◆ Exercise requirements ◆
If a line holds the word "still", copy it from the entries.

◆ The data ◆
════════════════════
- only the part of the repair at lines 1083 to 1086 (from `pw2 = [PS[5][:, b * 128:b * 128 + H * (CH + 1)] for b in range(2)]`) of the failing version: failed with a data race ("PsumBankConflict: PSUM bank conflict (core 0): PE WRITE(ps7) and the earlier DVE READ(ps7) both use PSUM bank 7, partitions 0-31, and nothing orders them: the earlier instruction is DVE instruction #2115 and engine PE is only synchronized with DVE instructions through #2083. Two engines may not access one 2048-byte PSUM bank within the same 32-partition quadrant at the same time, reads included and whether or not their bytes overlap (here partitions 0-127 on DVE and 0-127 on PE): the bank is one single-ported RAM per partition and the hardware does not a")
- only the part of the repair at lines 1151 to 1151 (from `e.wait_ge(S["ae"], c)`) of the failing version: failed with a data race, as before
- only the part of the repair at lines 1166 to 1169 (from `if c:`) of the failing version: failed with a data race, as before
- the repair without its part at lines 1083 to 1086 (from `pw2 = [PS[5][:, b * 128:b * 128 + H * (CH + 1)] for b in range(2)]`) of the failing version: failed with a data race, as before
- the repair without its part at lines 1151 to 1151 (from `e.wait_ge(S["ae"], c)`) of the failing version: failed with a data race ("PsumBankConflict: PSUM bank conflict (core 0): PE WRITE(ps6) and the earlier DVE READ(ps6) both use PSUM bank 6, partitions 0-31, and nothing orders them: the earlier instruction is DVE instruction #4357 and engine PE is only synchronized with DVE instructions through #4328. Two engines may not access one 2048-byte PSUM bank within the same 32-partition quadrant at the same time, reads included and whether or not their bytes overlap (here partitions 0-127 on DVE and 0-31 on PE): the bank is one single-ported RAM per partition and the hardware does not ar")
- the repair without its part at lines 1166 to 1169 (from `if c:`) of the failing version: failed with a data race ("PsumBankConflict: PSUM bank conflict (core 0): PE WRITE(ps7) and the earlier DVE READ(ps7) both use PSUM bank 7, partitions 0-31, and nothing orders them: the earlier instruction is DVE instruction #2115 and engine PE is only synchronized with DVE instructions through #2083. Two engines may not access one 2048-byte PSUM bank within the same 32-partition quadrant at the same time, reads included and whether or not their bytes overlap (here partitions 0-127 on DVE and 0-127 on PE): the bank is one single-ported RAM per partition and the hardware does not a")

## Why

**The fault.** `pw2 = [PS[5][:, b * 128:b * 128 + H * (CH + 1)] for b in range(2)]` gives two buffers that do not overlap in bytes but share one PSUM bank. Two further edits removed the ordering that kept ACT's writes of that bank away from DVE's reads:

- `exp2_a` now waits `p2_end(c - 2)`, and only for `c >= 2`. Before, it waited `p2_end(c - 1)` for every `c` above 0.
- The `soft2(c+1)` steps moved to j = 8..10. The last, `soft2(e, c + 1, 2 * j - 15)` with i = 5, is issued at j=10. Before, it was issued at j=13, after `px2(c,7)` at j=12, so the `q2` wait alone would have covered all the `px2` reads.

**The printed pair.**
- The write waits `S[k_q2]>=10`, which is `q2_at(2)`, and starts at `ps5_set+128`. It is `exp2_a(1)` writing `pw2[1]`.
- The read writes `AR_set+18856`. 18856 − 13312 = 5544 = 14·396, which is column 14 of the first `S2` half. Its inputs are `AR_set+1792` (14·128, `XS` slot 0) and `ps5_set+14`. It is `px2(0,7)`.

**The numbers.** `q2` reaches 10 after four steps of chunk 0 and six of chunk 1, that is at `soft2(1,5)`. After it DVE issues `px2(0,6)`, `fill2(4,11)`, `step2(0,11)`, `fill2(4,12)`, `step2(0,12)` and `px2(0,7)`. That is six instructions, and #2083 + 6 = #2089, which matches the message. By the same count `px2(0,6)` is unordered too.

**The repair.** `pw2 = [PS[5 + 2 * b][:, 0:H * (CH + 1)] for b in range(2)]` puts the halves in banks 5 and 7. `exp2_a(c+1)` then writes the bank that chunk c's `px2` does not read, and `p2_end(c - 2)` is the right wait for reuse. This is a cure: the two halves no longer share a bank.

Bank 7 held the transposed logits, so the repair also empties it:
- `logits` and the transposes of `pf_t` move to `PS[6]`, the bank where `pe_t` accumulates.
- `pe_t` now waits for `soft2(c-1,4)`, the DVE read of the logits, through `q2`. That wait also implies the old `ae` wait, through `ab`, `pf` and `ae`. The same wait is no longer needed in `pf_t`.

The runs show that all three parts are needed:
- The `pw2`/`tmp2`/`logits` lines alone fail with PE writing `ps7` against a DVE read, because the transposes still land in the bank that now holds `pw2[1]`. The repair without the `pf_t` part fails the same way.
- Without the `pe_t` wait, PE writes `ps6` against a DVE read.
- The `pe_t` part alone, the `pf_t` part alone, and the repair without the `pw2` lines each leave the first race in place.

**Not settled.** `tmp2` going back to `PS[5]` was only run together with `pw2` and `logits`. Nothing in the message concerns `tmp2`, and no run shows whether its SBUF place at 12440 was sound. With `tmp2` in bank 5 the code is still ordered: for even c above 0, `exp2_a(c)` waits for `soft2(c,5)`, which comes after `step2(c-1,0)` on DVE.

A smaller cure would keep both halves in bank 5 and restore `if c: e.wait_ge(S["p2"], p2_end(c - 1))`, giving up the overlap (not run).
════════════════════
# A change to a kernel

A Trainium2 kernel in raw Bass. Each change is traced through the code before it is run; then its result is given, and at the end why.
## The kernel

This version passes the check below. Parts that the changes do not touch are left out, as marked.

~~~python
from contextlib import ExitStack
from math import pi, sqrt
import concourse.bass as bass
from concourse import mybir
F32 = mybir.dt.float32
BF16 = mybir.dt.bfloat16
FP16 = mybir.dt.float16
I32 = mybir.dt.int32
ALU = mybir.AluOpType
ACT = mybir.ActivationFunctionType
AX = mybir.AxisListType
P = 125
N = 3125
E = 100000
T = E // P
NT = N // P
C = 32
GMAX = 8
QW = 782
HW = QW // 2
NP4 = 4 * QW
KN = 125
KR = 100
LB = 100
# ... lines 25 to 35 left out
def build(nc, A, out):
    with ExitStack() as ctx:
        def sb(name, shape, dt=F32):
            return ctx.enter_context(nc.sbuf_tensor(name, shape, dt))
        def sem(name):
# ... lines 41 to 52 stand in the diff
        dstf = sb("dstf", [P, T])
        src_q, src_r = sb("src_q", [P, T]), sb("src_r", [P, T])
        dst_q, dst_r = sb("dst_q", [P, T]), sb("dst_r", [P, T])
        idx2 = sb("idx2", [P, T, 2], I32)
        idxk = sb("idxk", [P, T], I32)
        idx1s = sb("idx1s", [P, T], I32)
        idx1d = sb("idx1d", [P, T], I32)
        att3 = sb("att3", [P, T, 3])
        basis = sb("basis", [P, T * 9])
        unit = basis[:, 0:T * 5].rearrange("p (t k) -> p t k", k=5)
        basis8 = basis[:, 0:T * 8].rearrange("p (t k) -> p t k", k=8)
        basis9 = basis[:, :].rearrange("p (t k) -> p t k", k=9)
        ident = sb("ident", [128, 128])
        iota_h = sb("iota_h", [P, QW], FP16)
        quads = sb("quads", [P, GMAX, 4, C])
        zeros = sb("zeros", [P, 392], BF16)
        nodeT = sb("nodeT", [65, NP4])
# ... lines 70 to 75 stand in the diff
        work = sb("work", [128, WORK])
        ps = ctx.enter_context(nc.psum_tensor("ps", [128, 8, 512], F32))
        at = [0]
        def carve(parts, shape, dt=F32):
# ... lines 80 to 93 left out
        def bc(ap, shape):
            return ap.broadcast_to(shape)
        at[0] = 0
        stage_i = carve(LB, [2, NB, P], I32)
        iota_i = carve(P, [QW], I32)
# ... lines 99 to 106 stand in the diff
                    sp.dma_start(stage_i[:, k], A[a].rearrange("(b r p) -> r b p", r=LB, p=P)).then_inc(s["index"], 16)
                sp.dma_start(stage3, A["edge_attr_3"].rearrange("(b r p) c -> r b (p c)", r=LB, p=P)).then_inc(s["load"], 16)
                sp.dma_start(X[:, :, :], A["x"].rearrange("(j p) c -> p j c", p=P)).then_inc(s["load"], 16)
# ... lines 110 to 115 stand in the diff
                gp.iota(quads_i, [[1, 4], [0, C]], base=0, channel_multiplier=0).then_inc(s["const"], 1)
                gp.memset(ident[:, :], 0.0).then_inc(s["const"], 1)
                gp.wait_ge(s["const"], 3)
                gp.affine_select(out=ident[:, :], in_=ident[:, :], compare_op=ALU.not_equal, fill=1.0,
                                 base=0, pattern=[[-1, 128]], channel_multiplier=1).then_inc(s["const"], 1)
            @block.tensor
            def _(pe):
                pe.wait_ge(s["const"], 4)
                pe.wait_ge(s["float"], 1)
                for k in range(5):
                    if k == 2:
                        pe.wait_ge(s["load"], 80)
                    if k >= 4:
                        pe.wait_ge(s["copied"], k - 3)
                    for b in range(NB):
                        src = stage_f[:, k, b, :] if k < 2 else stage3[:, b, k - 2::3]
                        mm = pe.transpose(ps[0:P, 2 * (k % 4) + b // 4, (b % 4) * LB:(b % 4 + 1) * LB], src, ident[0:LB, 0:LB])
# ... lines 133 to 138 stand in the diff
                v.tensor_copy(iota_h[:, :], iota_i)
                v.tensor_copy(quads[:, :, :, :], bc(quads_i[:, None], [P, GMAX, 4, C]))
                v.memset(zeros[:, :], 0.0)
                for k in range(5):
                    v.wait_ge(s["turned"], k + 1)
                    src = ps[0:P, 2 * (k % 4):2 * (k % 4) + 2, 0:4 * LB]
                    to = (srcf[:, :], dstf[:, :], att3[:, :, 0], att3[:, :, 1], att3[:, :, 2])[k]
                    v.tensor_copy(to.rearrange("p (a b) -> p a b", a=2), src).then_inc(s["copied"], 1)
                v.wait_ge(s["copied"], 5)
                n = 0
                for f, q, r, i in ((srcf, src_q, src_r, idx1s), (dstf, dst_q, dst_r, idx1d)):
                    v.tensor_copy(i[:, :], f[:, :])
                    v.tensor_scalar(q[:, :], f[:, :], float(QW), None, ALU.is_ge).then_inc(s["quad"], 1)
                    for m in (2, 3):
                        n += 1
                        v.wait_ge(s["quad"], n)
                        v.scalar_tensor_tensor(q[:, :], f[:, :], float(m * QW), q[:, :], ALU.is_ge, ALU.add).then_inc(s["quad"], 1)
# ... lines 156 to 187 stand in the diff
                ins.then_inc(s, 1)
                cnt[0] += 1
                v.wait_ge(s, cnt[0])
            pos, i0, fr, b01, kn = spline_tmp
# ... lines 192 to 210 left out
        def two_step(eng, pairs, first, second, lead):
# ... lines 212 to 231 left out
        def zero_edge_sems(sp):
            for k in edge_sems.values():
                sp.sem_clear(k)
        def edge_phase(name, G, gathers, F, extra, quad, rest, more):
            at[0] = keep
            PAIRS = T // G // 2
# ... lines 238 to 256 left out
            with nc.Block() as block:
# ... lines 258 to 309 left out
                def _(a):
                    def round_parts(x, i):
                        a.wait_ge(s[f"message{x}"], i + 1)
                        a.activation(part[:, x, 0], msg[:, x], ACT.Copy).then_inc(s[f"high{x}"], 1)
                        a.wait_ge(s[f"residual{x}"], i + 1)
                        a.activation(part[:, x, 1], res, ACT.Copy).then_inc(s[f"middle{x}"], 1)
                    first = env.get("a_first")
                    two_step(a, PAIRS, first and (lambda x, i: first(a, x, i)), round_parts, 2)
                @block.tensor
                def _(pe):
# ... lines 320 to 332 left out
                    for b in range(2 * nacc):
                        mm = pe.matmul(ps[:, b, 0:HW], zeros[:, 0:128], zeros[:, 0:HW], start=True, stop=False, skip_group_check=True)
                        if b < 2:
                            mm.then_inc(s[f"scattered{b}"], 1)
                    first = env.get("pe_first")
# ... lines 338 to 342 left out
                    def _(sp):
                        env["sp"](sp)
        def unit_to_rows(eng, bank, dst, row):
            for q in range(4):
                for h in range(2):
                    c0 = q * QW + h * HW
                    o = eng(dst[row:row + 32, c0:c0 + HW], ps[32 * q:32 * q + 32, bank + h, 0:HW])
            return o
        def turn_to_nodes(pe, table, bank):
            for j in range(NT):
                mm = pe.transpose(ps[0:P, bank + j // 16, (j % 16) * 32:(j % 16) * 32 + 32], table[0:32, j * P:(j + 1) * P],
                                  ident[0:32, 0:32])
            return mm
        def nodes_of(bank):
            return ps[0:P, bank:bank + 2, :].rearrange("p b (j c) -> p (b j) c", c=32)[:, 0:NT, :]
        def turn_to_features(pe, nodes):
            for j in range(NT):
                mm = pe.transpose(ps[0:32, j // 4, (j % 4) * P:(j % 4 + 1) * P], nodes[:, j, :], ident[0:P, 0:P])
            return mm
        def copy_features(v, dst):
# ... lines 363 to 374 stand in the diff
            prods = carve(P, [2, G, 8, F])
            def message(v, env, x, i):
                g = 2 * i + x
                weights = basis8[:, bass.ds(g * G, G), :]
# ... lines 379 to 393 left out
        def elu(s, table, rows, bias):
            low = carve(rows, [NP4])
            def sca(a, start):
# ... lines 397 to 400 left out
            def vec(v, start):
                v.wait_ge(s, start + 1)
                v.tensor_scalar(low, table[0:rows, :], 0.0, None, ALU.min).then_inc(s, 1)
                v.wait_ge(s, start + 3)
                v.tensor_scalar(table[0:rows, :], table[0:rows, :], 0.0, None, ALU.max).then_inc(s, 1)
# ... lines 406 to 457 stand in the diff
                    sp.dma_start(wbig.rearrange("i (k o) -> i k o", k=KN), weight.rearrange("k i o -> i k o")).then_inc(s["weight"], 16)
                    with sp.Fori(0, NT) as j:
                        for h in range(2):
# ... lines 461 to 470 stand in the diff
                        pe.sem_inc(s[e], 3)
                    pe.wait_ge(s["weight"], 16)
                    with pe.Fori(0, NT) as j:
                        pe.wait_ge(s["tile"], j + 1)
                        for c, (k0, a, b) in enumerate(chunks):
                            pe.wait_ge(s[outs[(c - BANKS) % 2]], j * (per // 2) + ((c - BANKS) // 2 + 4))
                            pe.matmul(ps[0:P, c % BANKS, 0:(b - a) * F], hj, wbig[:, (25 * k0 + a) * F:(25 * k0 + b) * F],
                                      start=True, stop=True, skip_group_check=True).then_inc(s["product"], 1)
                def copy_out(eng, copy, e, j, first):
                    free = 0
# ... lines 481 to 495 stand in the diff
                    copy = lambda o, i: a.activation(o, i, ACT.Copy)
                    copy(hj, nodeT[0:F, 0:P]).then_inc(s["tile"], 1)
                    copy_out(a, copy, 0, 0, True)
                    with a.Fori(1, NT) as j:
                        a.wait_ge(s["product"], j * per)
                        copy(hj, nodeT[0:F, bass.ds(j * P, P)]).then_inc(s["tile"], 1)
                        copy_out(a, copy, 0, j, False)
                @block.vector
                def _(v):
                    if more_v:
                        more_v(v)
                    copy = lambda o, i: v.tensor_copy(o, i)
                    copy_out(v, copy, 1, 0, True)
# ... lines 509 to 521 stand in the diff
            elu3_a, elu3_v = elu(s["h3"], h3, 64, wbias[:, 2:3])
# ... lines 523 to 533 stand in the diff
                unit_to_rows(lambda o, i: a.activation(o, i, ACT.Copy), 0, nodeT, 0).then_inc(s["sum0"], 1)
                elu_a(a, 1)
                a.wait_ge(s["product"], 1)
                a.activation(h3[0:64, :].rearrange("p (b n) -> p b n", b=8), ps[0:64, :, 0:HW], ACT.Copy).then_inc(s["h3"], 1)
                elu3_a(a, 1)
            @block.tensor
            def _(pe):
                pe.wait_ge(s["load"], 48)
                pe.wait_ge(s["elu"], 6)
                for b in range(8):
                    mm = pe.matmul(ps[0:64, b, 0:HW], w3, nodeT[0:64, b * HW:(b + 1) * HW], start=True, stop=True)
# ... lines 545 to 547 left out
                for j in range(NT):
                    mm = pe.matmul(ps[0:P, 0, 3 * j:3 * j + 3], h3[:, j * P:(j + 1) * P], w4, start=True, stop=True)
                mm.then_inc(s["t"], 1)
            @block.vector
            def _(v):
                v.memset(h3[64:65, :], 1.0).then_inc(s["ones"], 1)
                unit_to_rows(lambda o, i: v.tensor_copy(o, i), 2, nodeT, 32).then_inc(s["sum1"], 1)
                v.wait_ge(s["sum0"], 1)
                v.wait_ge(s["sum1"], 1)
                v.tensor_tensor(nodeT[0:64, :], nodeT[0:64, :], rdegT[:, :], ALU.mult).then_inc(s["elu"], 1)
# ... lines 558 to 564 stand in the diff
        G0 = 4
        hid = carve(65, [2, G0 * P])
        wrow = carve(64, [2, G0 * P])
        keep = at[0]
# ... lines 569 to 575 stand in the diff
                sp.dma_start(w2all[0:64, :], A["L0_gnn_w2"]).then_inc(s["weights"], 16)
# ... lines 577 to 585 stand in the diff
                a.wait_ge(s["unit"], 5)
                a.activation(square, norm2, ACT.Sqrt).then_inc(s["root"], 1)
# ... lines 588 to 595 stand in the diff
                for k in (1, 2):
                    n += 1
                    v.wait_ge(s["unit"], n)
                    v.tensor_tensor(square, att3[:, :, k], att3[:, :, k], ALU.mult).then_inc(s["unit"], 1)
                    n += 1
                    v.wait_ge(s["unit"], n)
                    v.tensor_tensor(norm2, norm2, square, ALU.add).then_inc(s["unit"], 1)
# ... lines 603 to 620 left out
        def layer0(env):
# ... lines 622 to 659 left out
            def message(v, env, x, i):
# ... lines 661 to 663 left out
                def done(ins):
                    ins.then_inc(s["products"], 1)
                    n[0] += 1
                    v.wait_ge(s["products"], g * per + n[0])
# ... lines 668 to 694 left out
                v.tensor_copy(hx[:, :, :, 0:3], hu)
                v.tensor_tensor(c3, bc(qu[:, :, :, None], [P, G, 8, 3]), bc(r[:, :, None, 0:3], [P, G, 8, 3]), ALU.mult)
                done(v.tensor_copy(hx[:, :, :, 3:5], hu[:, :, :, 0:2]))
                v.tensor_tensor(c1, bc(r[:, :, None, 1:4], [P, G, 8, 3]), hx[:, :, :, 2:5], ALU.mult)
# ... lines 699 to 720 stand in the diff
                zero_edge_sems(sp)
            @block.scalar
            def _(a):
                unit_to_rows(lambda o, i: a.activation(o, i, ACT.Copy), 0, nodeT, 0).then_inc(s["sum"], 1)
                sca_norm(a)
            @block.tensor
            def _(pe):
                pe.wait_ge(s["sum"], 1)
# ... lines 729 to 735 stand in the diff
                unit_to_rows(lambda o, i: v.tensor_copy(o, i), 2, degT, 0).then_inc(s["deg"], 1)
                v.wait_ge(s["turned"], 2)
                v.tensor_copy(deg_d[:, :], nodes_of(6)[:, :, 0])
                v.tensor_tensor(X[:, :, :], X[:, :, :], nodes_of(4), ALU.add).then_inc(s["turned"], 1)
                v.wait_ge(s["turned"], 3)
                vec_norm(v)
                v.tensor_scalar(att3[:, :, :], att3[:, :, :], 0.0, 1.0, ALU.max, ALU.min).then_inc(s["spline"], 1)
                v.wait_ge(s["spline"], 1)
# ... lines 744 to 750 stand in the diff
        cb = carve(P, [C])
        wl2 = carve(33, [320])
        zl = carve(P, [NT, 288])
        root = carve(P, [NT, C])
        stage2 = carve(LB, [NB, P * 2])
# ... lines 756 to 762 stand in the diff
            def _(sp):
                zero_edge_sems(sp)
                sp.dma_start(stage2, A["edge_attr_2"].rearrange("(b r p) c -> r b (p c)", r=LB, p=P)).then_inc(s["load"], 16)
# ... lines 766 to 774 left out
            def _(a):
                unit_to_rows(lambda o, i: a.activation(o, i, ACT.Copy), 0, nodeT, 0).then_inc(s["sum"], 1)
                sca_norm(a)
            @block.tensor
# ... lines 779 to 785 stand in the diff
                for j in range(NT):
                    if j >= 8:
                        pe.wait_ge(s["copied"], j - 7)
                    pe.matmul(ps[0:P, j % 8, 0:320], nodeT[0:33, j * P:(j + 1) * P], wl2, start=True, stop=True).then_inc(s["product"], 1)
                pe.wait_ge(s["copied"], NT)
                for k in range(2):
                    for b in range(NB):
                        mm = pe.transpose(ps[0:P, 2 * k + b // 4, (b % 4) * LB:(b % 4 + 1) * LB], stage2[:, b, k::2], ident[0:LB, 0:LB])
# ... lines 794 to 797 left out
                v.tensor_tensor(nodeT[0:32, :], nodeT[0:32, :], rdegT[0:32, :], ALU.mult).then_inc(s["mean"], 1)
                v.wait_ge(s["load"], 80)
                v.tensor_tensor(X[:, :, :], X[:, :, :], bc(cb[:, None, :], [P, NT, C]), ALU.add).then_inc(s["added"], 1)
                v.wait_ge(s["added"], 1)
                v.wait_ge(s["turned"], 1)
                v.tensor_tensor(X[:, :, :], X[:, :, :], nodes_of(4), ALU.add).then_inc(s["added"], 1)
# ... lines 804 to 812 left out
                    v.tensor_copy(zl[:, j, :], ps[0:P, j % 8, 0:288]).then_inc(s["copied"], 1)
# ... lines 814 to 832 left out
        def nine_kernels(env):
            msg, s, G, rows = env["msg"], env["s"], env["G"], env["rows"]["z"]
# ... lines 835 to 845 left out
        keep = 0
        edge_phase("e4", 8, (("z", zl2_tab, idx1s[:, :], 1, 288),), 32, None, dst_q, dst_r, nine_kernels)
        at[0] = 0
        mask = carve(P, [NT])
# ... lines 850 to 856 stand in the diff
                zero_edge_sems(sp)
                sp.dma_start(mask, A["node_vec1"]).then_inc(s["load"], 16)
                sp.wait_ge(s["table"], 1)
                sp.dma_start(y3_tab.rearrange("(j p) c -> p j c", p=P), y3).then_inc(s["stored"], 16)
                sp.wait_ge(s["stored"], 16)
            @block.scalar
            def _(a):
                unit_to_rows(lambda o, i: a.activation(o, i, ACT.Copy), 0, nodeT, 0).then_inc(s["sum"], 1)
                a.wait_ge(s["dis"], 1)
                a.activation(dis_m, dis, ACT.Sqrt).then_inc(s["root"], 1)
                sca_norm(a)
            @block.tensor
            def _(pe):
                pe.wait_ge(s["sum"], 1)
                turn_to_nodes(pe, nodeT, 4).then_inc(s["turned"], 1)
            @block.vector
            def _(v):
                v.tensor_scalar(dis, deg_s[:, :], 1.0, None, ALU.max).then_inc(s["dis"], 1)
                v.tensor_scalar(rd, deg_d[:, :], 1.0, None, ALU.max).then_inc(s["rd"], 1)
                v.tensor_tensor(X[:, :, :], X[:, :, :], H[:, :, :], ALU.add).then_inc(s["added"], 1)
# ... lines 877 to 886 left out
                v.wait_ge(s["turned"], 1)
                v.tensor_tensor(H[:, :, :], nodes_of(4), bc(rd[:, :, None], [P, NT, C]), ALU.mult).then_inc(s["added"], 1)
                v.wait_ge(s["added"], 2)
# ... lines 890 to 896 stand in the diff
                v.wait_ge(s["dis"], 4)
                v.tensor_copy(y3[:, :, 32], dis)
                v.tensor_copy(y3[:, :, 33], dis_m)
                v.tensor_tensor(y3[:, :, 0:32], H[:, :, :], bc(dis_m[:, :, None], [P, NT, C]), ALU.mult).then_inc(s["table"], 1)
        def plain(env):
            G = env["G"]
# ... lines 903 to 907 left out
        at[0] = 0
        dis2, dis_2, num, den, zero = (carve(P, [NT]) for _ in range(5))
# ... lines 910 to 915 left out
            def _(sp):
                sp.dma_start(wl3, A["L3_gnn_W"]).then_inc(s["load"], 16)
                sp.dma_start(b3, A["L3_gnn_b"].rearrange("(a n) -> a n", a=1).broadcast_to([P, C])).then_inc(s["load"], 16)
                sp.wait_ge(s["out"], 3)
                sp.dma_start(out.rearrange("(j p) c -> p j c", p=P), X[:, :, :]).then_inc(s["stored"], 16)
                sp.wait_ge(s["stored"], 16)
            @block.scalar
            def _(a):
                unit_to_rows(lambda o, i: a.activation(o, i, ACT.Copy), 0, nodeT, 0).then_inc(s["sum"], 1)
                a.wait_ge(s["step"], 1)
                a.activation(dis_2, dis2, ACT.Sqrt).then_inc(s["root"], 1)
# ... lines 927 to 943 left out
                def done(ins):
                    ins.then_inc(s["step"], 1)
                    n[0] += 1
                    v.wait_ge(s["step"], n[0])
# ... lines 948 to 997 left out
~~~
════════════════════
◆ Output of the task ◆
- The `pw2`/`tmp2`/`logits` lines alone fail with PE writing `ps7` against a DVE read, because the transposes still land in the bank that now holds `pw2[1]`. The repair without the `pf_t` part fails the same way.
**Not settled.** `tmp2` going back to `PS[5]` was only run together with `pw2` and `logits`. Nothing in the message concerns `tmp2`, and no run shows whether its SBUF place at 12440 was sound. With `tmp2` in bank 5 the code is still ordered: for even c above 0, `exp2_a(c)` waits for `soft2(c,5)`, which comes after `step2(c-1,0)` on DVE.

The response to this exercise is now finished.